Department of Food Science, Cornell Universty, Ithaca, N. Y. 14853.
Biotechnol Prog. 1986 Sep;2(3):140-4. doi: 10.1002/btpr.5420020308.
The xylose isomerase (xylA) structural gene was cloned under the control of the tac promoter and expressed in a xyl(+) E. coli strain. Xylose isomerase accounted for approximately 28% of the total cell protein when this tac-xylA fusion was induced with isopropylthio beta-D-galactopyranoside. Hyperexpression of the xylA gene inhibited xylose utilization.
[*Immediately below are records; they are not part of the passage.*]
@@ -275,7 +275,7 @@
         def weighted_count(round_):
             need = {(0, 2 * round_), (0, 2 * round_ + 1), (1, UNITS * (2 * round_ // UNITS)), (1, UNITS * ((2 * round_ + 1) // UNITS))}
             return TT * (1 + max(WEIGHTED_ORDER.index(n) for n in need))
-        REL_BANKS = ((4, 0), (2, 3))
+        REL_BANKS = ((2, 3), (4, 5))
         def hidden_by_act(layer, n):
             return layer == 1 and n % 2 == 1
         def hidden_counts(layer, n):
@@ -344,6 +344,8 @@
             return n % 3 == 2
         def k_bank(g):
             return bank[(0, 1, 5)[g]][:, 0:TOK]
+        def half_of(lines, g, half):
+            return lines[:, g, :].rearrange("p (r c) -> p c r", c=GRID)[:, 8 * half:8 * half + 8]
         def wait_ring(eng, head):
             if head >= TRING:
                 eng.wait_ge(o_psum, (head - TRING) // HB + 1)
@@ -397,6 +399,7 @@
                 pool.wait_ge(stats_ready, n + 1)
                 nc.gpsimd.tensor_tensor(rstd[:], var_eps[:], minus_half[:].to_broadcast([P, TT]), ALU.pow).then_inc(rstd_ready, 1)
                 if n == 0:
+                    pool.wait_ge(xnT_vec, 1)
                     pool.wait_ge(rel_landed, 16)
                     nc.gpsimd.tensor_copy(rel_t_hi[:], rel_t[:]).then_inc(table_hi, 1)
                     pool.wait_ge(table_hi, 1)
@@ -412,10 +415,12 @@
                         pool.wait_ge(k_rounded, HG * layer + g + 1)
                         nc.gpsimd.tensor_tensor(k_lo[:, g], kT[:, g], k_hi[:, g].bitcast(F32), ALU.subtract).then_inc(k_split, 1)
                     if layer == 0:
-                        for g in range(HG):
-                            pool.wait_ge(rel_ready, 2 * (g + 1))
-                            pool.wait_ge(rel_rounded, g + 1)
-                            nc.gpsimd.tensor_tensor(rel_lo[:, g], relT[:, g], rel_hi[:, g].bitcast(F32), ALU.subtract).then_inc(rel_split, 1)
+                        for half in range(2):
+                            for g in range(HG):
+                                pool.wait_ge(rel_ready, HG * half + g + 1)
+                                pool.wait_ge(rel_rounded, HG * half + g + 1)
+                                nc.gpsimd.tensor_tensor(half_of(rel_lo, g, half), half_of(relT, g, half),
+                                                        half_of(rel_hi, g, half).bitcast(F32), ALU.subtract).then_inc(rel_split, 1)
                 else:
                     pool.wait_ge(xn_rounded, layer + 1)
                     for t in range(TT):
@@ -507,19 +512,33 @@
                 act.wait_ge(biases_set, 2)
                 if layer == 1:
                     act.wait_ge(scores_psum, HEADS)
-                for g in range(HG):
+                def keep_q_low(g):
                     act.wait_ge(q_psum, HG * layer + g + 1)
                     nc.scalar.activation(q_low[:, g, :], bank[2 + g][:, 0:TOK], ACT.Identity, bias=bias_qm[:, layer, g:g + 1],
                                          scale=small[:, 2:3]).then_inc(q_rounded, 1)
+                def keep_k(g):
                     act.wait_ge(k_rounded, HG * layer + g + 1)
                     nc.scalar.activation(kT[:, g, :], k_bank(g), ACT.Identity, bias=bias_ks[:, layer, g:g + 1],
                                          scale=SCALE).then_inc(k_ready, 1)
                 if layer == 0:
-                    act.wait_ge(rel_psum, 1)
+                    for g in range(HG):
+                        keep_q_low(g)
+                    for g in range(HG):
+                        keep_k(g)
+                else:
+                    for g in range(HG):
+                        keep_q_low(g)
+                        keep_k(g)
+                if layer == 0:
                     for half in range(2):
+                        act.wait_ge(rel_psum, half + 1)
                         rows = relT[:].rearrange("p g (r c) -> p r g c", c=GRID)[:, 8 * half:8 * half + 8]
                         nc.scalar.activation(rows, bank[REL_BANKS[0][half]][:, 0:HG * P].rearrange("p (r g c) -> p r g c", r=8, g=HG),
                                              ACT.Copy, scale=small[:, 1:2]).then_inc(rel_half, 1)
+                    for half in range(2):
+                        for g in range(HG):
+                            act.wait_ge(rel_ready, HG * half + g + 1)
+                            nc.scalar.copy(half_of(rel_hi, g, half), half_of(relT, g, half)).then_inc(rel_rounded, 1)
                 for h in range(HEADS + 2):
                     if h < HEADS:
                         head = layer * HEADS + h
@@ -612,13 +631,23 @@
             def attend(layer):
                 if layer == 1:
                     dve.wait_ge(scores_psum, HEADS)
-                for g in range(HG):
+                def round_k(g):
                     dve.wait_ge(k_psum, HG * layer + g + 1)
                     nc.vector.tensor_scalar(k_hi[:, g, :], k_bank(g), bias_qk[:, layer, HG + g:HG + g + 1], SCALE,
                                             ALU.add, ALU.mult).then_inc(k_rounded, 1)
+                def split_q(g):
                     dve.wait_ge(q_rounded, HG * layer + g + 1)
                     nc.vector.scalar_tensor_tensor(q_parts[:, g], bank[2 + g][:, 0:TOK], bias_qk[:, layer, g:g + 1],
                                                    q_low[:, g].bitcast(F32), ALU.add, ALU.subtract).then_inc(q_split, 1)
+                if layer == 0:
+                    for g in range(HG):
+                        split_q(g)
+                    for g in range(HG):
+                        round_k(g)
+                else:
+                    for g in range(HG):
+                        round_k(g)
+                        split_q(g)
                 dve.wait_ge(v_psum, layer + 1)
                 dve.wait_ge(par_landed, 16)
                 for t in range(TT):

E. coli carrying this tac-xylA fusion was encapsulated in calcium-alginate beads and used to isomerase xylose in a column reactor. Conversion of xylose to xylulose was 3-4% with a residence time in the column of 2 minutes and a maximum of 12% upon recycling.
木糖异构酶(xylA)结构基因在 tac 启动子的控制下被克隆,并在木糖(+)大肠杆菌菌株中表达。当用异丙基硫代-β-D-半乳糖吡喃糖苷诱导时,木糖异构酶约占总细胞蛋白的 28%。xylA 基因的过表达抑制了木糖的利用。携带该 tac-xylA 融合基因的大肠杆菌被包埋在海藻酸钙珠中,并用于在柱式反应器中使木糖异构化。在柱内停留时间为 2 分钟时,木糖转化为木酮糖的转化率为 3-4%,循环时最大转化率为 12%。